Since the edge elements of Nédélec are particularly well suited for discretization of the Maxwell system, Chapters 5 and 6 are devoted to a detailed presentation of these spaces, along with an associated scalar space for the electrostatic potential and related spaces. Special attention is paid to the discrete de Rham diagram which summarizes the relationship between the relevant function spaces, their finite element discretizations, and interpolation operators.

Finite element discretization is discussed in Chapter 7, where two proofs of convergence for this method are presented in detail. Another family of elements, also due to Nédélec, is considered in Chapter 8, where basic facts on approximations of curved boundaries and a brief introduction to \(hp\) finite element methods for Maxwell’s equations can be also found.

Classical scattering by a sphere is the subject of Chapter 9, where the famous integral representation of the solution of Maxwell’s equation (Stratton-Chu formula for the scattered field in a homogeneous isotropic exterior domain) is derived together with classical series representations of the solution. These formulae are used in the next chapter for constructing a semi-discrete method for the scattering problem based on the electromagnetic equivalent of the Dirichlet to Neumann map called the electric-to-magnetic Calderón operator. A fully discrete domain-decomposed version of this algorithm is suggested and examined in Chapter 11.
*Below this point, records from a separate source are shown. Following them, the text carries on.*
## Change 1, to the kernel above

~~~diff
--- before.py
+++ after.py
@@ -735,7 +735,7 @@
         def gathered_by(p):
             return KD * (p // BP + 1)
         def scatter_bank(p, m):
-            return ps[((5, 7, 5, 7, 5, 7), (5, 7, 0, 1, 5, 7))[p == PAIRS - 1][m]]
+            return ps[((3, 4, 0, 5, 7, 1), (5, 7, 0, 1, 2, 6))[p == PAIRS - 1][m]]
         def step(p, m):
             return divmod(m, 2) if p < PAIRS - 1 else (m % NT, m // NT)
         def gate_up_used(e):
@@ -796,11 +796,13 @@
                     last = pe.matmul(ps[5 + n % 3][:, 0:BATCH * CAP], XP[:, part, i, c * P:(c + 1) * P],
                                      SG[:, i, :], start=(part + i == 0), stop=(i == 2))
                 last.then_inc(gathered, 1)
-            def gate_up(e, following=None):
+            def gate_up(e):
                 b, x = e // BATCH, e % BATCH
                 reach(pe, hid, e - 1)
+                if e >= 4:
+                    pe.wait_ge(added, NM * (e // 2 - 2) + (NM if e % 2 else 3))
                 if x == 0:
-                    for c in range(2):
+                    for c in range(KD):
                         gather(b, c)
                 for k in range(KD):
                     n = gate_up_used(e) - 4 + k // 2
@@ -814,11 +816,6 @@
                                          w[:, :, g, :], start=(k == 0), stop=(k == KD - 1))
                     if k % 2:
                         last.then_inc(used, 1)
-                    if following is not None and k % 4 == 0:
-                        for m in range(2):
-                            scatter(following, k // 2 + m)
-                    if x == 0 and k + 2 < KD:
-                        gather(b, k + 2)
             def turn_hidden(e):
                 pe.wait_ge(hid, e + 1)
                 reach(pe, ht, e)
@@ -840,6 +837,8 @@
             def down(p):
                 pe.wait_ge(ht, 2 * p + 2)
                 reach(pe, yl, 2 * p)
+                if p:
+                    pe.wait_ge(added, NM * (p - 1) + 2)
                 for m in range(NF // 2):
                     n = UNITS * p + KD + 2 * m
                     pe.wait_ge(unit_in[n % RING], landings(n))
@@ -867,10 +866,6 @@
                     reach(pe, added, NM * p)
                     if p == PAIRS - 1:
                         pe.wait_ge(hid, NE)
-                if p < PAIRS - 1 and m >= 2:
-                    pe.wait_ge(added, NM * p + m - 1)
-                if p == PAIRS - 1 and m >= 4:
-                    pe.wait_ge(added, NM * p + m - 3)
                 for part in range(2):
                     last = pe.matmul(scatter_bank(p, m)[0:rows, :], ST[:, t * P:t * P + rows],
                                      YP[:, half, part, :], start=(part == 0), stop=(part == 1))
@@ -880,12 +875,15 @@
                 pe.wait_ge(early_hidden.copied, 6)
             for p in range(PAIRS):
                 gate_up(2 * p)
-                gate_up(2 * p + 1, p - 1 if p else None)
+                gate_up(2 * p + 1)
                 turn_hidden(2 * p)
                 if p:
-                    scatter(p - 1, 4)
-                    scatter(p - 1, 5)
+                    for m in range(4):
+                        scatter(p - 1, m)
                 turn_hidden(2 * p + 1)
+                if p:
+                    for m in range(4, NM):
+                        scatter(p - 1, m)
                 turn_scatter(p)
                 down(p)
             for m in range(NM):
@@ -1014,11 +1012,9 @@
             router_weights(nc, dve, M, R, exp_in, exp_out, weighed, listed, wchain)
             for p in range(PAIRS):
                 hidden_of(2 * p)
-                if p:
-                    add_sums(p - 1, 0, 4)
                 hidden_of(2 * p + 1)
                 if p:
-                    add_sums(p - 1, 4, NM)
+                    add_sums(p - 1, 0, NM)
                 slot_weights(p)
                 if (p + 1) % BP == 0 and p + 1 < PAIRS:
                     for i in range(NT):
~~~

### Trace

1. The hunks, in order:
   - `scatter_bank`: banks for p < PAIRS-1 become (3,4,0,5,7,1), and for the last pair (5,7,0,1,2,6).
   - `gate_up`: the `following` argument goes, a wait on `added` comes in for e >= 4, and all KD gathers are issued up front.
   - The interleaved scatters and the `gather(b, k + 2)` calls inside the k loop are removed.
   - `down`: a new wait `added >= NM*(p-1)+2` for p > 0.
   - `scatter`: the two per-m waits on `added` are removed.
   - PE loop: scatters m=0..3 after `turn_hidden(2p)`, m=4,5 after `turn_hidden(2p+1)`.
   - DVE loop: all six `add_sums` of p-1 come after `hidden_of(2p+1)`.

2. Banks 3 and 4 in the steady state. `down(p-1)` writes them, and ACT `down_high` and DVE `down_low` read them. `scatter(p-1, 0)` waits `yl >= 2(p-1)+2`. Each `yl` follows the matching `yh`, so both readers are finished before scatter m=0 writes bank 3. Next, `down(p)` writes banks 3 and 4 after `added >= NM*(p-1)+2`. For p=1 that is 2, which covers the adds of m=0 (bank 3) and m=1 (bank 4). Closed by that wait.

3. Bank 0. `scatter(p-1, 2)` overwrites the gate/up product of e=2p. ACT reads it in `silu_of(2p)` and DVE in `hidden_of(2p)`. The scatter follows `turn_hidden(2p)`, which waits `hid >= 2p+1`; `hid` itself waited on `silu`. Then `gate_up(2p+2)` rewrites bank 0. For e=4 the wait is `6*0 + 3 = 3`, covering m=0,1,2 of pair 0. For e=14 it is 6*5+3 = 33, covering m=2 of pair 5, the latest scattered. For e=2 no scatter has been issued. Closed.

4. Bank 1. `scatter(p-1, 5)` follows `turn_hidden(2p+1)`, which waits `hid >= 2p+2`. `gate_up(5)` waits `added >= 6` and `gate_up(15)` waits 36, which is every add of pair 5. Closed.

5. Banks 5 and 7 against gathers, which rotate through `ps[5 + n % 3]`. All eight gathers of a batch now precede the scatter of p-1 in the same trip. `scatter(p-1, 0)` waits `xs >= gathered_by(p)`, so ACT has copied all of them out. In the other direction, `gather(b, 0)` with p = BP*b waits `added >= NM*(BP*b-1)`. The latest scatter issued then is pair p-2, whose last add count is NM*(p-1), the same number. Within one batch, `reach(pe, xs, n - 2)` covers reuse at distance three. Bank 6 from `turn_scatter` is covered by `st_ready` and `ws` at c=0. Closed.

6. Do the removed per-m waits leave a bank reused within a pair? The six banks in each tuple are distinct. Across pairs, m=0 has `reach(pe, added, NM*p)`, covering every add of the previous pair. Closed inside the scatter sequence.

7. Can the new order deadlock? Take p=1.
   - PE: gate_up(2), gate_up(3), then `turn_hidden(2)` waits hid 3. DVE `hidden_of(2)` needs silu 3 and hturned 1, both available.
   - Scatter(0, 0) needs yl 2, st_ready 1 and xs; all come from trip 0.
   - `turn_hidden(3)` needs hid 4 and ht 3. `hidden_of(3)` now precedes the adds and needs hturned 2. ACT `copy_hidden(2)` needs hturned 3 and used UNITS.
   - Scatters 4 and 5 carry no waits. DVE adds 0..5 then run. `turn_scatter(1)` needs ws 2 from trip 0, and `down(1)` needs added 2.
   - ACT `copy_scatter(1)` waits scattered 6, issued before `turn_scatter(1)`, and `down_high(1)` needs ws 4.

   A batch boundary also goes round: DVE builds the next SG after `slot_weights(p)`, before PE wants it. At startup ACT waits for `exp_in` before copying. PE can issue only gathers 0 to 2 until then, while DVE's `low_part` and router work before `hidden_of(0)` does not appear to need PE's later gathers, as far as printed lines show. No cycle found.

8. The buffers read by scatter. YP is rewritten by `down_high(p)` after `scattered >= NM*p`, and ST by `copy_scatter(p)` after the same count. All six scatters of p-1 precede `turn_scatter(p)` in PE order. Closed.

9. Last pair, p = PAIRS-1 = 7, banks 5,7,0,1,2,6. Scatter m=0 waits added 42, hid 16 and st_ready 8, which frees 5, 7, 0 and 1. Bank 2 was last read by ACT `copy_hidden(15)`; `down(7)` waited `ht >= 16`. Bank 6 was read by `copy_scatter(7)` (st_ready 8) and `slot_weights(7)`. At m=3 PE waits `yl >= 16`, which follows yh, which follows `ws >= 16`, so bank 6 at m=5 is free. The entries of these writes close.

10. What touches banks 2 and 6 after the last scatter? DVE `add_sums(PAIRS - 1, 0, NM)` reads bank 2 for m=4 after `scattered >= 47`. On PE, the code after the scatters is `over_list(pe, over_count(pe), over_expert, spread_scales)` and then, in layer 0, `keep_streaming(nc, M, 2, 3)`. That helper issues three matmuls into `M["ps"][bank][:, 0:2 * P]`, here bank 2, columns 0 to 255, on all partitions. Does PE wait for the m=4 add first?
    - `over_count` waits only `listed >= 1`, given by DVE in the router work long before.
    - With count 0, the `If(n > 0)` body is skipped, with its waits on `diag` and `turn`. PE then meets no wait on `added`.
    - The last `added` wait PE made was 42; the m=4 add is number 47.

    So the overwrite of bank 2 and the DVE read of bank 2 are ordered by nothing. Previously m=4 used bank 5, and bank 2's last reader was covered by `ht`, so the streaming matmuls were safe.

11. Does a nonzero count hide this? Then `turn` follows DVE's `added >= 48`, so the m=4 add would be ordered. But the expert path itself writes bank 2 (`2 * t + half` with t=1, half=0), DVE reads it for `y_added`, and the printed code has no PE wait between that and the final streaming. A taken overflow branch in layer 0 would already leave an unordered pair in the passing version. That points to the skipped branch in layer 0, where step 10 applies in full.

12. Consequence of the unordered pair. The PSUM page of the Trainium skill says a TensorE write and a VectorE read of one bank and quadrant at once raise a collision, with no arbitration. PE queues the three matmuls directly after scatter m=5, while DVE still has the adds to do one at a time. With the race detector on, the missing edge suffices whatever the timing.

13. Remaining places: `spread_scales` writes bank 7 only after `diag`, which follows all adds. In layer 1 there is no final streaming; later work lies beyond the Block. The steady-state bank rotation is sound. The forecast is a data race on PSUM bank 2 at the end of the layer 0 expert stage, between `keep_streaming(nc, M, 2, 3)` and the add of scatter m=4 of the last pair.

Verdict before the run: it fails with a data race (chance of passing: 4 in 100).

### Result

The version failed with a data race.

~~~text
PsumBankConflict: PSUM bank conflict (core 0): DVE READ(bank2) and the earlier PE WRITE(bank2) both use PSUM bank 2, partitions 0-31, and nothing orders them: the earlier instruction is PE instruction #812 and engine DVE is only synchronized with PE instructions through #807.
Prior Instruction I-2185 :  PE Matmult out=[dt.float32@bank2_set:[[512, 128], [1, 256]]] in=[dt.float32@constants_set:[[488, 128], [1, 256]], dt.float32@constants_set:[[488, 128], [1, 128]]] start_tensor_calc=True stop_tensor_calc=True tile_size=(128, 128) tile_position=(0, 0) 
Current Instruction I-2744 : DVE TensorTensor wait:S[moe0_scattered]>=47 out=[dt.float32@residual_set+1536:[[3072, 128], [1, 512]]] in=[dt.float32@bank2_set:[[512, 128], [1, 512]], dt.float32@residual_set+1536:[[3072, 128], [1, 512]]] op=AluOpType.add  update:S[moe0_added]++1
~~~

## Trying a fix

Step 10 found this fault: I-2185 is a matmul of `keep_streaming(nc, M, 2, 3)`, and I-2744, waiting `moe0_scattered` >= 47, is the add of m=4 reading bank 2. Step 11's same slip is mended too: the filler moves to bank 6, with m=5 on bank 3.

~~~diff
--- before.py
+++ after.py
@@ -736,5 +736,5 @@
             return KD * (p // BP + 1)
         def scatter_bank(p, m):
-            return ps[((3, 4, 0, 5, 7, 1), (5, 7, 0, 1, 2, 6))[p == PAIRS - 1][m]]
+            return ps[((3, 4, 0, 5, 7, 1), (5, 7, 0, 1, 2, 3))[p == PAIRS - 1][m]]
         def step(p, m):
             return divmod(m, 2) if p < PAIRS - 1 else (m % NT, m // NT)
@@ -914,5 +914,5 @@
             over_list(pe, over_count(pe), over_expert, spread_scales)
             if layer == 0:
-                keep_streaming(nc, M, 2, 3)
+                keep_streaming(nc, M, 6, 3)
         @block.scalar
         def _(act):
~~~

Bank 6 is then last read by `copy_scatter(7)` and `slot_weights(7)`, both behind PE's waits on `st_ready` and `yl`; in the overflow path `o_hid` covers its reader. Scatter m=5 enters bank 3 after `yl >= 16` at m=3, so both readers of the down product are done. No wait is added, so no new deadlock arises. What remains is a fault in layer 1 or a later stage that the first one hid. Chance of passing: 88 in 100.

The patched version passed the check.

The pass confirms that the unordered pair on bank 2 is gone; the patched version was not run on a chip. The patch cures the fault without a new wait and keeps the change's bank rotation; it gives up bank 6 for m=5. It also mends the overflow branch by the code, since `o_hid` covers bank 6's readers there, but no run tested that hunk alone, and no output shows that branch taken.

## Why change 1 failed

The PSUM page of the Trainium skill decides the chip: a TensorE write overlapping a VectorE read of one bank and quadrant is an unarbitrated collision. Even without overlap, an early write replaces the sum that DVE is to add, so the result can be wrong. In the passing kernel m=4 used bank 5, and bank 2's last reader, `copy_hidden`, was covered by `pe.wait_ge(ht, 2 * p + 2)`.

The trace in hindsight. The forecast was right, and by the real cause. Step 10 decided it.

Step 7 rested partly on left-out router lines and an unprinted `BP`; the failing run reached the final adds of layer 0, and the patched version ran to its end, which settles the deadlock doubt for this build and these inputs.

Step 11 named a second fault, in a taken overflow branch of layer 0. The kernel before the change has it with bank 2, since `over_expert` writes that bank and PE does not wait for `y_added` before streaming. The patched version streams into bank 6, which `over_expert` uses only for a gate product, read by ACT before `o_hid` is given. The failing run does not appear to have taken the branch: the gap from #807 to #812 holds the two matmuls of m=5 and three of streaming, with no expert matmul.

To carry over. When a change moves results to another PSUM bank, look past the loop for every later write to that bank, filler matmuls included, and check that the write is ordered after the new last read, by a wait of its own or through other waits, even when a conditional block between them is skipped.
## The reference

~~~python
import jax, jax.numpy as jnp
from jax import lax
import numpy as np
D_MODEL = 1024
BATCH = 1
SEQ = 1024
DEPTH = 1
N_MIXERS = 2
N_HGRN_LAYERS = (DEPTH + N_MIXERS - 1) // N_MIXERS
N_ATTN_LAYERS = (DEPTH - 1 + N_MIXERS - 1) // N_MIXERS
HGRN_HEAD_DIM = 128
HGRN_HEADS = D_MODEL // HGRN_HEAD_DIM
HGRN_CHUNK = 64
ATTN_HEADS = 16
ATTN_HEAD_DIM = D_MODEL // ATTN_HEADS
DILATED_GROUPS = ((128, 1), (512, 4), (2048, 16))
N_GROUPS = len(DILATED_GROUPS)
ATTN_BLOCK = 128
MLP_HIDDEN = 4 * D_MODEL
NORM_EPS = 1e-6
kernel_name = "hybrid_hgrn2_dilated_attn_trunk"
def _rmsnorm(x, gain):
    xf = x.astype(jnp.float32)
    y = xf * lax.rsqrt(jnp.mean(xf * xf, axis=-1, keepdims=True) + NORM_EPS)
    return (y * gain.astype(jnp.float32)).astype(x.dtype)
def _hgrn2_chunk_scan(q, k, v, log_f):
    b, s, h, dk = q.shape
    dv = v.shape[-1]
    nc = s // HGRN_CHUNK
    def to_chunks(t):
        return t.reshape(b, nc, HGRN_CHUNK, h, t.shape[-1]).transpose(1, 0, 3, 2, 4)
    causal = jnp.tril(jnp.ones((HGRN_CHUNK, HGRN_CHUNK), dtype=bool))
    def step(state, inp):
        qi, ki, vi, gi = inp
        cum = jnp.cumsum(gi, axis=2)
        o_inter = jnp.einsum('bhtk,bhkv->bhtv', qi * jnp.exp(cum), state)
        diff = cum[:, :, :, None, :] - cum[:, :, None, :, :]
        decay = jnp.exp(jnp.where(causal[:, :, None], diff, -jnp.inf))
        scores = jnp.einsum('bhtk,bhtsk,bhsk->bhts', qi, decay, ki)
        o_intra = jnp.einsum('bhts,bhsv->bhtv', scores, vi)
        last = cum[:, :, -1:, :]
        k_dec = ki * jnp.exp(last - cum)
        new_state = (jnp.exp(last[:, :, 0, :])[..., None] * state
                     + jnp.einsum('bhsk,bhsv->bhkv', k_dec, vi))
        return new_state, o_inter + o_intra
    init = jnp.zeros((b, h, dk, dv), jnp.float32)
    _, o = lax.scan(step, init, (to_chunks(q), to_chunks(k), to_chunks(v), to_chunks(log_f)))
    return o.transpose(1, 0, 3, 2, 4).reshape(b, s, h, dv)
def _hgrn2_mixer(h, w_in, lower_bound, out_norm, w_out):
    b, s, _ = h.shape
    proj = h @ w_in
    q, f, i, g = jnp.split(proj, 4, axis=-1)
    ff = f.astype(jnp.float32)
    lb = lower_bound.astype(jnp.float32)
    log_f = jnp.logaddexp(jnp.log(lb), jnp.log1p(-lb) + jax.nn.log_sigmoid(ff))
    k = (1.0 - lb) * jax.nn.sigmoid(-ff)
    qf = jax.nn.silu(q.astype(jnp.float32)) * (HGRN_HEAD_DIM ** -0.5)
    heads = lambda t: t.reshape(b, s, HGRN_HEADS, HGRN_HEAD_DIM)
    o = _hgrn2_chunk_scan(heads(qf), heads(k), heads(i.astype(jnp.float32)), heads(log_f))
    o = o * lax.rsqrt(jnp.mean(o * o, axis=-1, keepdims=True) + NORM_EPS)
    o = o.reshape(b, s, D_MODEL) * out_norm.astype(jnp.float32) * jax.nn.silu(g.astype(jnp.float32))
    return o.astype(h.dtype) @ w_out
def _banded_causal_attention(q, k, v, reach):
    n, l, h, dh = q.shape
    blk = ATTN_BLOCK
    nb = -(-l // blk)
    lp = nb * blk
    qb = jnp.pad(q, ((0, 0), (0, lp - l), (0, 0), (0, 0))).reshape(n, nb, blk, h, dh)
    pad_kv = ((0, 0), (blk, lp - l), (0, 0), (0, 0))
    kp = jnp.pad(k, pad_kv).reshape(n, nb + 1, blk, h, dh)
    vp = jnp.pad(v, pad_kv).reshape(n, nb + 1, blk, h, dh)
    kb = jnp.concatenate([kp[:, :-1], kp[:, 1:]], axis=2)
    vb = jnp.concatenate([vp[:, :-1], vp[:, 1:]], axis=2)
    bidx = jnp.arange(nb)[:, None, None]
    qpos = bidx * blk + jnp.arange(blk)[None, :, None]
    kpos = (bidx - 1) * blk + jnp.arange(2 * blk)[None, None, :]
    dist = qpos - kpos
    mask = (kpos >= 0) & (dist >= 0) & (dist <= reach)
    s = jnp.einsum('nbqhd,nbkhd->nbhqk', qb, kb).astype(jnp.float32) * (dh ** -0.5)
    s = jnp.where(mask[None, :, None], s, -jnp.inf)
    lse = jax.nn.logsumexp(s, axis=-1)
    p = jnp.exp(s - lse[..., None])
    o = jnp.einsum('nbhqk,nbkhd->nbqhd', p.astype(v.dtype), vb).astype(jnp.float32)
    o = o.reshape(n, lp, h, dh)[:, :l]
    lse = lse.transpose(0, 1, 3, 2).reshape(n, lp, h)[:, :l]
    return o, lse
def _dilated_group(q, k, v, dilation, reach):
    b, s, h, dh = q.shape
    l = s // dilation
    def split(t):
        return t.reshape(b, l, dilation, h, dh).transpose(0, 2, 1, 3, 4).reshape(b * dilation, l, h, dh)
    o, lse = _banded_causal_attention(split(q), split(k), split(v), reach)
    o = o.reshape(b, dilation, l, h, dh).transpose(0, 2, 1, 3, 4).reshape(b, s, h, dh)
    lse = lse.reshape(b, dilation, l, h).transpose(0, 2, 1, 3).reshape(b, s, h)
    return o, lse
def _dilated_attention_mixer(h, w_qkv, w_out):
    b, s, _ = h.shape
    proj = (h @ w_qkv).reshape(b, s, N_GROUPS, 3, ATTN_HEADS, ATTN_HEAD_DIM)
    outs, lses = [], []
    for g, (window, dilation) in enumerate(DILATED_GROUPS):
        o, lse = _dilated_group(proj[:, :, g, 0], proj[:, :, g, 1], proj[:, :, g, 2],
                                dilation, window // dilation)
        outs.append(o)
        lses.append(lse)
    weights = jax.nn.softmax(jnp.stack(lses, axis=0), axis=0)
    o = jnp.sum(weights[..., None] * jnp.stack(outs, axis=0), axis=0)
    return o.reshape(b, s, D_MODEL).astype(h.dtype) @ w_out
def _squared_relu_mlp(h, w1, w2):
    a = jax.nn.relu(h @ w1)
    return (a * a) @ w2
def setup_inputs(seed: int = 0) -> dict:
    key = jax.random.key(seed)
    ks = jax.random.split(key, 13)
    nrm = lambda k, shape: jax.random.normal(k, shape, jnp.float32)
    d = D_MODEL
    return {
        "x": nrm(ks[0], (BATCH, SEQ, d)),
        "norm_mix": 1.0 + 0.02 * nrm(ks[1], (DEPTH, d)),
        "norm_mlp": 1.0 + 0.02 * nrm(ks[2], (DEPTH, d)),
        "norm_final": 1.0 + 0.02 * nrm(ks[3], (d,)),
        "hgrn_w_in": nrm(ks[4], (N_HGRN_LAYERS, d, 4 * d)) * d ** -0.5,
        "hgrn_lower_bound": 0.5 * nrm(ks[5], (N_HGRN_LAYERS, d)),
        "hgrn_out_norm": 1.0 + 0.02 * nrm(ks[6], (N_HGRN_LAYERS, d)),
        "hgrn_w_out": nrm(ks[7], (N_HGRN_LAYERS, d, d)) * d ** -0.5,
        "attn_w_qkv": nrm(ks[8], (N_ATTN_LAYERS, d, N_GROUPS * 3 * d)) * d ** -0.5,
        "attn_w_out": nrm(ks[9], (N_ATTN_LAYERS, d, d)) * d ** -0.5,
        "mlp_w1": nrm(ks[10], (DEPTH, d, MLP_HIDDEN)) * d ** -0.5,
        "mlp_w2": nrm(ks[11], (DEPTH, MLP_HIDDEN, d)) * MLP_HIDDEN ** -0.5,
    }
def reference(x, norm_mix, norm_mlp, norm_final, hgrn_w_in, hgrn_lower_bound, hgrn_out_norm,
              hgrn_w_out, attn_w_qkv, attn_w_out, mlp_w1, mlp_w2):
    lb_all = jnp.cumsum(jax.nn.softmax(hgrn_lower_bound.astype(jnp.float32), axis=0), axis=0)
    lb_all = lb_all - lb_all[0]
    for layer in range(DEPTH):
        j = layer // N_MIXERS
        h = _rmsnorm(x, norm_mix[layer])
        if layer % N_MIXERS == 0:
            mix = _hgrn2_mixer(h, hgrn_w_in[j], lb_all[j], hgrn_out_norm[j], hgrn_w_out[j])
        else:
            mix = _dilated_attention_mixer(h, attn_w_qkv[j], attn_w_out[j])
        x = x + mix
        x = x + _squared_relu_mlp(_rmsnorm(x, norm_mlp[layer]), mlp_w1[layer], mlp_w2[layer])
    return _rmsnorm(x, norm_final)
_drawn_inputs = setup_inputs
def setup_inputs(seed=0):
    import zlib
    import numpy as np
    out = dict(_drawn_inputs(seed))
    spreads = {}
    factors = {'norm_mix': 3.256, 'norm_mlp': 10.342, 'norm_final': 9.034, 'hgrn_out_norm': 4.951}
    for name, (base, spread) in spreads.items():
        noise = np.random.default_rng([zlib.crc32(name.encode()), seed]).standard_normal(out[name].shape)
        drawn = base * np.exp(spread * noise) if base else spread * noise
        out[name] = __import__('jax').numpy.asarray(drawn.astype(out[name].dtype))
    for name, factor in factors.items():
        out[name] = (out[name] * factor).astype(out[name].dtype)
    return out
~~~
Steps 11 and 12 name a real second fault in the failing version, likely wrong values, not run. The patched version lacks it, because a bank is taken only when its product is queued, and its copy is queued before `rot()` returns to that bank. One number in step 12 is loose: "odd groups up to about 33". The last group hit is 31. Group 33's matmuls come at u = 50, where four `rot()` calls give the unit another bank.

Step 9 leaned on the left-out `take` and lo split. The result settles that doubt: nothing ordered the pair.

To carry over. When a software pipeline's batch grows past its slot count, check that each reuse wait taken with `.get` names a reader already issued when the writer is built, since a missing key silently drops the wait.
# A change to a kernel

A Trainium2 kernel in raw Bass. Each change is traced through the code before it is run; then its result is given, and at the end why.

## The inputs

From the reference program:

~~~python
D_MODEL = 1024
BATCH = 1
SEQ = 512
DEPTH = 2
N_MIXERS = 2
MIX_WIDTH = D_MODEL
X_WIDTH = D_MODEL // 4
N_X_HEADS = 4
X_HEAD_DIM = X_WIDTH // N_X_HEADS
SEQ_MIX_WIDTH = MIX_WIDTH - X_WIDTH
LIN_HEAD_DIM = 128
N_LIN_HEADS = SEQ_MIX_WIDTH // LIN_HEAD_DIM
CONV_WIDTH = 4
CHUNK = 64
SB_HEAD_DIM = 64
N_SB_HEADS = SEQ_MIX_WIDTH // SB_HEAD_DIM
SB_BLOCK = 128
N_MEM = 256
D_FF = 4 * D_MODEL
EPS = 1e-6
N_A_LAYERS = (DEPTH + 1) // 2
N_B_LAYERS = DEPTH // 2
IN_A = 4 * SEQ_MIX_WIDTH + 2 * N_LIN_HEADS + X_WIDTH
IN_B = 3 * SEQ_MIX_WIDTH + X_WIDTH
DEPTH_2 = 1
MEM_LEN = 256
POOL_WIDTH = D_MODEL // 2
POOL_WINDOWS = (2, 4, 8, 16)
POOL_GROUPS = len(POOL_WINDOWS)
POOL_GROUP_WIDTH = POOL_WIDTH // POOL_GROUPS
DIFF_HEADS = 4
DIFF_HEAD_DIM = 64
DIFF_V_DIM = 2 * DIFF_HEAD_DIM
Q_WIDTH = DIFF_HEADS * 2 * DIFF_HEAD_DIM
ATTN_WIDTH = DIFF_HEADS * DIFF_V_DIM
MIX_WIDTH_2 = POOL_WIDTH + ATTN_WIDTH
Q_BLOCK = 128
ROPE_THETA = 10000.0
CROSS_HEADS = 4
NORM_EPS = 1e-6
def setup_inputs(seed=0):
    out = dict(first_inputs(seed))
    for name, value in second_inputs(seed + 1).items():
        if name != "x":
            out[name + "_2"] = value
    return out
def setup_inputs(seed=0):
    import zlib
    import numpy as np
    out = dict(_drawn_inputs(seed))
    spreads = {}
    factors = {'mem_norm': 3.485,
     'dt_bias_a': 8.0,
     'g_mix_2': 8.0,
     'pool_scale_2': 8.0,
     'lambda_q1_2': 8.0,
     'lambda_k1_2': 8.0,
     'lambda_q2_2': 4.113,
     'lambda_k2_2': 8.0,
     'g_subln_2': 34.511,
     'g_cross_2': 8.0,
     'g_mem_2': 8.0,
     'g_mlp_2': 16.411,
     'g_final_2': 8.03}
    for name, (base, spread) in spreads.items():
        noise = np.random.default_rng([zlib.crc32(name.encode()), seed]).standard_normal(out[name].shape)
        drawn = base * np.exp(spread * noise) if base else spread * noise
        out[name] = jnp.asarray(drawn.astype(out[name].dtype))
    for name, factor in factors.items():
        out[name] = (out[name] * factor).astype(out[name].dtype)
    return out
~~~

The drawback of the methods presented in Chapters 10 and 11 lies in the fact that they need a truncated domain with a spherical truncation boundary which results in high computational cost for high aspect ratio scatterers. Thus a method for approximating the electromagnetic field scattered from objects embedded in a non-uniform background medium is proposed in Chapter 12. The Stratton-Chu formula is used to represent the solution outside the scatterer and simultaneously the finite element method is used on a truncated domain extending outside the scatterer. This leads to the existence of an overlapping region where both the finite element method and integral representation give an approximation to the electromagnetic field.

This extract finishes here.